When we produce high and low notes the vocal folds are tightened and relaxed by the thyroid cartilage and the cricoid cartilage approaching each other, and the movements of the arytenoid cartilages and a number of muscles. When the vocal folds are stretched they vibrate more rapidly and produce a higher note. On low notes the vocal folds are relaxed, become short, and vibrate more slowly. This is how pitch is regulated.

Movements of the larynx

The position of the larynx varies depending on whether you are producing high or low notes. If you want free and unhindered notes you MUST allow the larynx to rise on the high notes and to lower on the low notes. The larynx will always to some extend be raised on high notes and lowered on lower notes.

If a singer maintains the larynx in a much too low position, high notes become unreachable. In order to reach the notes you want, it is essential NOT to fix the position of the larynx but to let it reach the right position for the pitch. Then later you can raise or lower the larynx a little within the right position for the pitch, in order to colour the sound lighter or darker.
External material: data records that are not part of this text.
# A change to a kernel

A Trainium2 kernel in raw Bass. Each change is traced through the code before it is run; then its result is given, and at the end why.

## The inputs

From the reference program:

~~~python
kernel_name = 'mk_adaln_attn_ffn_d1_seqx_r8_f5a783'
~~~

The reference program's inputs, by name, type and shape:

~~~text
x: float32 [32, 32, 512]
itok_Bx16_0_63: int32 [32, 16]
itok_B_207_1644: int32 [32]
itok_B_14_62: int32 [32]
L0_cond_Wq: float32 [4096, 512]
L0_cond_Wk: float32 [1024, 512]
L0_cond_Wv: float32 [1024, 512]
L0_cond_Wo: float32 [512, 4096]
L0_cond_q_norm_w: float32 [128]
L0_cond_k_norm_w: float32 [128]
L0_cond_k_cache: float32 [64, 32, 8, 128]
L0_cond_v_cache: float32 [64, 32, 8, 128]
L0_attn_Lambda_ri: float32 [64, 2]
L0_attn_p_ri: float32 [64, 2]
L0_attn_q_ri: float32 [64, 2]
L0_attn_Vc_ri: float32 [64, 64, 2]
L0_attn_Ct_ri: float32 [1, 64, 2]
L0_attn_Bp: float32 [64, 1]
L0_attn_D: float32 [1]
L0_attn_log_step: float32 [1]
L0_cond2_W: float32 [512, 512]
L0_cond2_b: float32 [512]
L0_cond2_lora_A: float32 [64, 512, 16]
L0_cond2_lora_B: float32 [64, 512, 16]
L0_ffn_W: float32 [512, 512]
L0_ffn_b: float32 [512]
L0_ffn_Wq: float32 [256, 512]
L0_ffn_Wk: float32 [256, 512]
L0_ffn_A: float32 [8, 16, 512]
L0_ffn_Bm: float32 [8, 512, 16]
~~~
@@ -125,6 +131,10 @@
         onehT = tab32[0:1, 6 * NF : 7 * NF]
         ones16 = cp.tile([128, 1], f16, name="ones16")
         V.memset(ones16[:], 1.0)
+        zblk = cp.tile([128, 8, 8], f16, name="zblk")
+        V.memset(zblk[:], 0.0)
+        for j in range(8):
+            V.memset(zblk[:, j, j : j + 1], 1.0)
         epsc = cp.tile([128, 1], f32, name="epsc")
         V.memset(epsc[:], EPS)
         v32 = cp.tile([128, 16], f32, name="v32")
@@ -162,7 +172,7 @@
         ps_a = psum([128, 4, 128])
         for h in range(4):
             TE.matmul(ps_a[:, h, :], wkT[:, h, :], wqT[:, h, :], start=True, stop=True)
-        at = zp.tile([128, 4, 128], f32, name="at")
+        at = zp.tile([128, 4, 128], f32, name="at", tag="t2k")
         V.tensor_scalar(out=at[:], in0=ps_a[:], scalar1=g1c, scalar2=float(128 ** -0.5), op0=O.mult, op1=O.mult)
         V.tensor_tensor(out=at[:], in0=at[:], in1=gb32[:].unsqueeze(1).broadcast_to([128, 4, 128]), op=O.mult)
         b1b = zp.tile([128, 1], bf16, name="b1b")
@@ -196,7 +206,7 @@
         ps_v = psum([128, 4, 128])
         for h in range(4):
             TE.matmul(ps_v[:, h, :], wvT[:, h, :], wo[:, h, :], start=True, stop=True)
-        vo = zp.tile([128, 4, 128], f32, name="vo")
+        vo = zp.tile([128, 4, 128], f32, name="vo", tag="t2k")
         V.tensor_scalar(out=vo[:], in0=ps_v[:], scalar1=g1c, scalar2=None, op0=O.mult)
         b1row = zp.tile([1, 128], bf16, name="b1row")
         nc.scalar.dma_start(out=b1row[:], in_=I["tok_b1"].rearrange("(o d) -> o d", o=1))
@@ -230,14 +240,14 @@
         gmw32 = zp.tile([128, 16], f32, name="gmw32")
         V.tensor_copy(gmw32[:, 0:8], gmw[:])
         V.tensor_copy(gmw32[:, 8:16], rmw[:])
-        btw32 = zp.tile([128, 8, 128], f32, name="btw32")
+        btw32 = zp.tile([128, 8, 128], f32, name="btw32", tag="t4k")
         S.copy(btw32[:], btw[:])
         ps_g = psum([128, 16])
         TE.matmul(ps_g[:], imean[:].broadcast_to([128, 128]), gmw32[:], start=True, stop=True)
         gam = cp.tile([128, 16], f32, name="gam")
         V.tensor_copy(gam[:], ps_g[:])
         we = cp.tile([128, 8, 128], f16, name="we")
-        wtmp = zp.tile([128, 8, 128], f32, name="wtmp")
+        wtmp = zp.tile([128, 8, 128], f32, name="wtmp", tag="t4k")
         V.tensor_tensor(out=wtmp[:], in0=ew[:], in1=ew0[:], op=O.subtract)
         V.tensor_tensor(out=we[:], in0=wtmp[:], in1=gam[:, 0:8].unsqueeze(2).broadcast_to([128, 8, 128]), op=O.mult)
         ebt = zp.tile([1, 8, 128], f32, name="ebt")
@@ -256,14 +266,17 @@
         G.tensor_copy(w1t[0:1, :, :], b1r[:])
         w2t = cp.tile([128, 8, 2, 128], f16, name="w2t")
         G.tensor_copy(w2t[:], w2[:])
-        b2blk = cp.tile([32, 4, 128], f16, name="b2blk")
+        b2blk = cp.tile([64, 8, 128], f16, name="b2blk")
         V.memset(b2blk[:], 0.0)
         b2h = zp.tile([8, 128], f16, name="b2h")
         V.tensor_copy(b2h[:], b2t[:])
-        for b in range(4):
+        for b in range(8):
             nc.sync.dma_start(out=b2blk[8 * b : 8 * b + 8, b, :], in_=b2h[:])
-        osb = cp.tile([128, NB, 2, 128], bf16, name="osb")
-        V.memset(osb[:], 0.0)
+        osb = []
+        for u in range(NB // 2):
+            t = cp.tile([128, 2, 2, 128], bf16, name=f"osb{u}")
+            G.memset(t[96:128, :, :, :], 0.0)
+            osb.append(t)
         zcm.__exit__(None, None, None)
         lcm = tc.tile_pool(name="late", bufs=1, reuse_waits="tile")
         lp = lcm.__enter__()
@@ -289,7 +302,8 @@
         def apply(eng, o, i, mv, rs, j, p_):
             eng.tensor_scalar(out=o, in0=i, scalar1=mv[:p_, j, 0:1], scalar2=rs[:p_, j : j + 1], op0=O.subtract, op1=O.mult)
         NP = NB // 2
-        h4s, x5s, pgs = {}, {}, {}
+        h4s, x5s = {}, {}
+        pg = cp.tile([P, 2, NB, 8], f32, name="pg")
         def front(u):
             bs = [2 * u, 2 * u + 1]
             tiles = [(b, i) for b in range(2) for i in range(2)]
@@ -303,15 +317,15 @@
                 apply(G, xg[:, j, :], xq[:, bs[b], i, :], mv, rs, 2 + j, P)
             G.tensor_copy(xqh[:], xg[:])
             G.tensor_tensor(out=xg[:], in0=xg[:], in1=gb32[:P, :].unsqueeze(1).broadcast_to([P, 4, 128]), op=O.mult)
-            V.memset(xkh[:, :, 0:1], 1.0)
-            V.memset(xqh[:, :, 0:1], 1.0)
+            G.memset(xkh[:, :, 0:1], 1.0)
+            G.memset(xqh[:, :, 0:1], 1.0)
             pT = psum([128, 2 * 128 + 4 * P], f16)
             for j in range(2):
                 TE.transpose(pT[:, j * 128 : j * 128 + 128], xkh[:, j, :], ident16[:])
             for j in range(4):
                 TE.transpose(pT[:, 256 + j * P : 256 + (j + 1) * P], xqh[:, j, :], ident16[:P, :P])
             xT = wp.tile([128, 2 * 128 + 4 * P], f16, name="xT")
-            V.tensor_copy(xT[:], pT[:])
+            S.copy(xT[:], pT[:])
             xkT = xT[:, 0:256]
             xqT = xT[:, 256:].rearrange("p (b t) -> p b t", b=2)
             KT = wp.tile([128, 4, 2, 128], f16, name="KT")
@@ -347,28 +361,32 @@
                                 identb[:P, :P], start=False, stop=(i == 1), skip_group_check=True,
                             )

  • The vocal folds are positioned inside the larynx above the windpipe.
  • When we inhale the cords separate, but when we sing or speak they are pulled together.
  • Sound is vibration of the air. It is the vocal folds and their mucous membranes which make these vibrations; the faster the vibrations, the higher the note. For example at the note A4 our vocal folds and their mucous membranes are vibrating 440 times every second!
  • The vocal folds stretch on high notes and relax on low notes.
  • The larynx rises on high notes and lowers on low notes.